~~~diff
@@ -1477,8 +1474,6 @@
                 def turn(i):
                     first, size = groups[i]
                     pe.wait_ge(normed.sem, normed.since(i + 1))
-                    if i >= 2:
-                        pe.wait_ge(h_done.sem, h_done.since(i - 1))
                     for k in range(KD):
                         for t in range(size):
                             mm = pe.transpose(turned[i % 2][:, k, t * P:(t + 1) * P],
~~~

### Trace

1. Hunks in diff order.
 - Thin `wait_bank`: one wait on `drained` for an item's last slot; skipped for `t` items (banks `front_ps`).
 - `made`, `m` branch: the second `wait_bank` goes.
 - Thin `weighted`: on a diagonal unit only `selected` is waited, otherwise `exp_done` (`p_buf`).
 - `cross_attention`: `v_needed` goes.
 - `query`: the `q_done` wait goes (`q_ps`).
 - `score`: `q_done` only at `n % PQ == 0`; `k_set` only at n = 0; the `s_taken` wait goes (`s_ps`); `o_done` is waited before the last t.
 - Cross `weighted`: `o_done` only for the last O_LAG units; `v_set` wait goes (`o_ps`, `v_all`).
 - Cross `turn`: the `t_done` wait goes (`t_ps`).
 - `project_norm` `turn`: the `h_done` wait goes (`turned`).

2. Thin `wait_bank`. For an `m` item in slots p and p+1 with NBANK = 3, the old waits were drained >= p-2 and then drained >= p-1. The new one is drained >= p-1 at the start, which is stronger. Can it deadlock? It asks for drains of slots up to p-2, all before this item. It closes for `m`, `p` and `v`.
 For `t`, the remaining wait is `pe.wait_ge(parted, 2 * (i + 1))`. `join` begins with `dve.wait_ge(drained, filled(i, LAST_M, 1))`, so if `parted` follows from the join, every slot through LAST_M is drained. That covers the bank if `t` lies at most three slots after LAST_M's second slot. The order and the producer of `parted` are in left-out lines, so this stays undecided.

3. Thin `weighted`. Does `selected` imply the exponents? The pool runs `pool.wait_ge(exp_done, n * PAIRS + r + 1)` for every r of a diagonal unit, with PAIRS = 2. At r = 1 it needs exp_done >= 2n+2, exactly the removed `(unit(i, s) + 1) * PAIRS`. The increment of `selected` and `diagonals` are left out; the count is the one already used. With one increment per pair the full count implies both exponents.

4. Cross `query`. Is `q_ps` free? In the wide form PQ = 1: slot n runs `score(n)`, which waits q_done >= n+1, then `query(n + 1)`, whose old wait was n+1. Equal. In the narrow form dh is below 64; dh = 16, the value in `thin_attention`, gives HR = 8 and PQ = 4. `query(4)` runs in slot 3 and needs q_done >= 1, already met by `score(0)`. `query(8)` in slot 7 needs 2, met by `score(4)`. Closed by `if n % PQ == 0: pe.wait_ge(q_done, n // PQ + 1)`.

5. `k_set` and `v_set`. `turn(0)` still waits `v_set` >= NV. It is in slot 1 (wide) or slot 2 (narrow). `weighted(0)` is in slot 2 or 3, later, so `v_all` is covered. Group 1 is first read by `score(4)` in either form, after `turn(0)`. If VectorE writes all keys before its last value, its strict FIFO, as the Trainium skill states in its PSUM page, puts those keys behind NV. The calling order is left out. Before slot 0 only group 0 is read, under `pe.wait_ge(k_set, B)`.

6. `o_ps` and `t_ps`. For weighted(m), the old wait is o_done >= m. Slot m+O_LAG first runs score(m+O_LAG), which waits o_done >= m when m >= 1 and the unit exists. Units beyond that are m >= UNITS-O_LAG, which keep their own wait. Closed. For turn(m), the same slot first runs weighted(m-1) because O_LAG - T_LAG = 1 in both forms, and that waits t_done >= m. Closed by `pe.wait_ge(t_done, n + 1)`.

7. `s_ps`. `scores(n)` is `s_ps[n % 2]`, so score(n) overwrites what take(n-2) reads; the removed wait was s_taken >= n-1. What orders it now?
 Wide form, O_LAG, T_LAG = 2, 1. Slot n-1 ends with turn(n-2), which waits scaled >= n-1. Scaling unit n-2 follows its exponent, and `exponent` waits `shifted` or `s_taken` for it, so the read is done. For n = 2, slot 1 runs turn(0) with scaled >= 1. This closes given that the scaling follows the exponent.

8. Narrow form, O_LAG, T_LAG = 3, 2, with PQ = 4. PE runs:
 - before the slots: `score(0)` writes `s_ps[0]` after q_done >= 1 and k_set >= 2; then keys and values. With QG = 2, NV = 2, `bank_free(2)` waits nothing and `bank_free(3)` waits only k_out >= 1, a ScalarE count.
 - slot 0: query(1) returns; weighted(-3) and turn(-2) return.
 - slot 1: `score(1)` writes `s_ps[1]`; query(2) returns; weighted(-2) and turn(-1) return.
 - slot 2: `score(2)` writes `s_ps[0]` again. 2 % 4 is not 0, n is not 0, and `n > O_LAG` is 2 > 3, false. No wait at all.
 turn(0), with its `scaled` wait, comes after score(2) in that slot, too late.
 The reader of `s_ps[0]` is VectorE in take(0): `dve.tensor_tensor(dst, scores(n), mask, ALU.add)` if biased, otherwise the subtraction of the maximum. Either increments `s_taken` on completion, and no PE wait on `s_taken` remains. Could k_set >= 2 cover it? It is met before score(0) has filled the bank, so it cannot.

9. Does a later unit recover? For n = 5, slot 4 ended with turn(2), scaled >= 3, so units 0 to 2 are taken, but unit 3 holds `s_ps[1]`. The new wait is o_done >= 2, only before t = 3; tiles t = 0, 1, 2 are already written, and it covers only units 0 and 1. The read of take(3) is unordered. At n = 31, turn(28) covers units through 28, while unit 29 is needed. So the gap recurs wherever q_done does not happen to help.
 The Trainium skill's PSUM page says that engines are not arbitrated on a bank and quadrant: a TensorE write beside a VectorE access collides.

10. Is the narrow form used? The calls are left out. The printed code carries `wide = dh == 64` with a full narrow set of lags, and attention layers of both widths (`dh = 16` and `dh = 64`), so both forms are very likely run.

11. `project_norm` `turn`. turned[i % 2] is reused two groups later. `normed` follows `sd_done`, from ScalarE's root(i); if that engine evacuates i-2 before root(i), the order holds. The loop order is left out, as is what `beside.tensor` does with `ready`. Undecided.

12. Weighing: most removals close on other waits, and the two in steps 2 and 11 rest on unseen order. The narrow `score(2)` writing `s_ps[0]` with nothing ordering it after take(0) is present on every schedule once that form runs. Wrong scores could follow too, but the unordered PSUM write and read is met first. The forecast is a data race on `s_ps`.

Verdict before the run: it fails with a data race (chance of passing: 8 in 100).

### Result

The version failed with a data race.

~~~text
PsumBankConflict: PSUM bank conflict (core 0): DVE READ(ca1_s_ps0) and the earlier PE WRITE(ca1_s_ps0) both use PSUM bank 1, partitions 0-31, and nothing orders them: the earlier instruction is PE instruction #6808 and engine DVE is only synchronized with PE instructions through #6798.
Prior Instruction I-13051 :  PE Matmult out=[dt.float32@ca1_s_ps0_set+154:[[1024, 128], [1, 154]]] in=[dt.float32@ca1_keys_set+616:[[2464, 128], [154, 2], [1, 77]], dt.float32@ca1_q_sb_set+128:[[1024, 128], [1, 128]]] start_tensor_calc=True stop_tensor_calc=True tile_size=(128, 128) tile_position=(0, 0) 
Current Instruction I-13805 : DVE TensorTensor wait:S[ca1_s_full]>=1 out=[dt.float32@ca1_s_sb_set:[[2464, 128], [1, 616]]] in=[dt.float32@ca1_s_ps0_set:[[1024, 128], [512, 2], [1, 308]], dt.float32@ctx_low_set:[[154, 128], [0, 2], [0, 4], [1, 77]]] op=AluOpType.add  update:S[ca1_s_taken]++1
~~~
+++
EXERCISE PROMPT:
Which lines run from the one holding "and turn(-1) return." through the one holding "turn(0), with its" in the records above? Repeat them exactly, both included, and nothing more.

ANSWER FOR THIS EXERCISE:
 - slot 1: `score(1)` writes `s_ps[1]`; query(2) returns; weighted(-2) and turn(-1) return.
 - slot 2: `score(2)` writes `s_ps[0]` again. 2 % 4 is not 0, n is not 0, and `n > O_LAG` is 2 > 3, false. No wait at all.
 turn(0), with its `scaled` wait, comes after score(2) in that slot, too late.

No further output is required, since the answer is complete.